The Legislature still hasn’t agreed to an exemption, however, leaving the city with dwindling time to avoid a potentially devastating cost to maintain the Waste-to-Energy Plant. However, funds generated by the carbon credit market were set aside to fund a study of whether it will be feasible to install carbon capture technology at the Waste-to-Energy Plant.

The facility’s emissions are not minor: emissions from within city limits were estimated at around 2 million metric tons of carbon dioxide equivalents in 2019, of which nearly 100,000 metric tons or 5% are generated by the Waste-to-Energy Plant.

Capturing a significant fraction of these emissions would be a notable project in the nascent field of carbon capture, which has existed for decades at small scale and with limited success but is projected to become a trillion-dollar industry by 2050. Success in Spokane could serve as a case study for waste-to-energy facilities across the country and potentially abroad, said Anna Pavlova, senior vice president for strategy, market development and sustainability.
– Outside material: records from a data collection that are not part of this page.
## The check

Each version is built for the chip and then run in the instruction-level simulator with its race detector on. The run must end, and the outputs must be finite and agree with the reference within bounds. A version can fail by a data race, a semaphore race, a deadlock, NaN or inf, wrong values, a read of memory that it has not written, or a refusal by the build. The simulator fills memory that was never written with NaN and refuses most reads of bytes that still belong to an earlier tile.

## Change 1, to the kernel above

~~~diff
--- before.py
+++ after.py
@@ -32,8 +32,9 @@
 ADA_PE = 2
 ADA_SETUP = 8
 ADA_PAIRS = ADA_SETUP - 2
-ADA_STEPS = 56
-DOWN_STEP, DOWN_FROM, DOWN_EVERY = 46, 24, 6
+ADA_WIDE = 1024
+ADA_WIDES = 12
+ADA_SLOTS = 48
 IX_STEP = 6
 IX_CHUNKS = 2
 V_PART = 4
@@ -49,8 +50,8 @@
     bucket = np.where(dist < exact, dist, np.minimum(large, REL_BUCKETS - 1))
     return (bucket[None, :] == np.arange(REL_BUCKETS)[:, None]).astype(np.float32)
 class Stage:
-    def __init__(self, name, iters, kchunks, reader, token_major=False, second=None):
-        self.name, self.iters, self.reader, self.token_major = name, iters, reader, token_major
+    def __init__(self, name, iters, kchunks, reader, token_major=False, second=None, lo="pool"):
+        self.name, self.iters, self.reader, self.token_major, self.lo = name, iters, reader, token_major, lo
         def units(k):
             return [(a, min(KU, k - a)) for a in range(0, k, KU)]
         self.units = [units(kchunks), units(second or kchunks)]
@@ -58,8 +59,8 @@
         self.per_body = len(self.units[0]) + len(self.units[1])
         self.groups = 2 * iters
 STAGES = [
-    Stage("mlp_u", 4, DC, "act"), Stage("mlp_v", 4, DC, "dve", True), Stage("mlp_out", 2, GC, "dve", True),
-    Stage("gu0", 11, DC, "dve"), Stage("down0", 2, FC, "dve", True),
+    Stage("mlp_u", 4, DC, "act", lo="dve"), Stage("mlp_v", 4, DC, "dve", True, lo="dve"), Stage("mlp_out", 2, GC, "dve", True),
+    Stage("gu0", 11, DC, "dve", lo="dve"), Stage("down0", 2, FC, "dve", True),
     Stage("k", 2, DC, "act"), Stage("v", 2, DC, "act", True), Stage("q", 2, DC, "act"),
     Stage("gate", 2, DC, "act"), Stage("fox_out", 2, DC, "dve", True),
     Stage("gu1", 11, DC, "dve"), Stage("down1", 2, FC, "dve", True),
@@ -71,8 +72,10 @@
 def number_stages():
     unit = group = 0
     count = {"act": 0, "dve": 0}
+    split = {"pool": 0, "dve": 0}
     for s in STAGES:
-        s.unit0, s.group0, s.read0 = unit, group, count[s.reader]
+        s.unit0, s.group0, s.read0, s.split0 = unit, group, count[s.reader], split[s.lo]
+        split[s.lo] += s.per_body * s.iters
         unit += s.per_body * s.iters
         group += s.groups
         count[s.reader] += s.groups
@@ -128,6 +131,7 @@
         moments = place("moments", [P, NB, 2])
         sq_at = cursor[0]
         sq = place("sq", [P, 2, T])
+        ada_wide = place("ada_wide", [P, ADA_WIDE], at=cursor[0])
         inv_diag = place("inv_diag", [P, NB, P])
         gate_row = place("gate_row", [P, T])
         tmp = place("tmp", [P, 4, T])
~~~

“The waste to energy industry in general hasn’t seen much carbon capture, even though that’s seen as the one solution to their carbon emissions,” Pavlova said. “Our hope is we can demonstrate it’s feasible, we can capture emissions, we can continue the plant running – because otherwise that garbage will go into a landfill – and we want to use that as a case study for other companies.”

If approved by the City Council, the study would determine the viability of carbon capture at the Waste-to-Energy Plant, draft up designs and explore the best ways to dispose the concentrated carbon dioxide once it’s been removed. Eastern Washington is well-suited to potential disposal methods, including storage of carbon dioxide in wells deep in basalt or possible use of natural magnesium formations that can turn the carbon into a solid mineral such as magnesite, allowing it to be stored permanently, Pavlova added.

It is less likely there is a current local market where the carbon dioxide could be sold for industrial purposes, Pavlova noted. CarbonQuest’s projects in New York state have been able to move the captured carbon dioxide for use in concrete, where it can be both locked up permanently and put to commercial use, but Washington currently lacks the carrots and sticks that make that market viable, she added.

But city officials still project optimism about the potential prospects, whether for selling carbon dioxide for use in concrete, fertilizer or sustainable aviation fuel, a potential use being explored by startup Twelve with their pending plant in Moses Lake. Even sequestering the carbon without further commercial use could be a financial boon for the city, opening up potential tax credits, noted Marlene Feist, the director of the city’s public works division, which oversees solid waste operations including the Waste-to-Energy Plant.

The study also implicitly dares the state to blink: If regulators heavily fine Spokane’s facility, there won’t be money to consider carbon capture technologies that could run into the tens of millions of dollars in construction costs, nor will a facility under fire by the state be attractive for potential grants, Feist noted.

On the other hand, however, there’s no guarantee the project will move beyond the study stage if the state does exempt the Waste-to-Energy Plant from having to purchase carbon credits, though Feist said city leaders want to see it happen.

“We would like to, but we’re talking about tens of millions of dollars,” Feist said. “This kind of investment can happen, but it takes time and planning to do so. Whether we have the exact answer from this study, we don’t know, but maybe we have a roadmap.”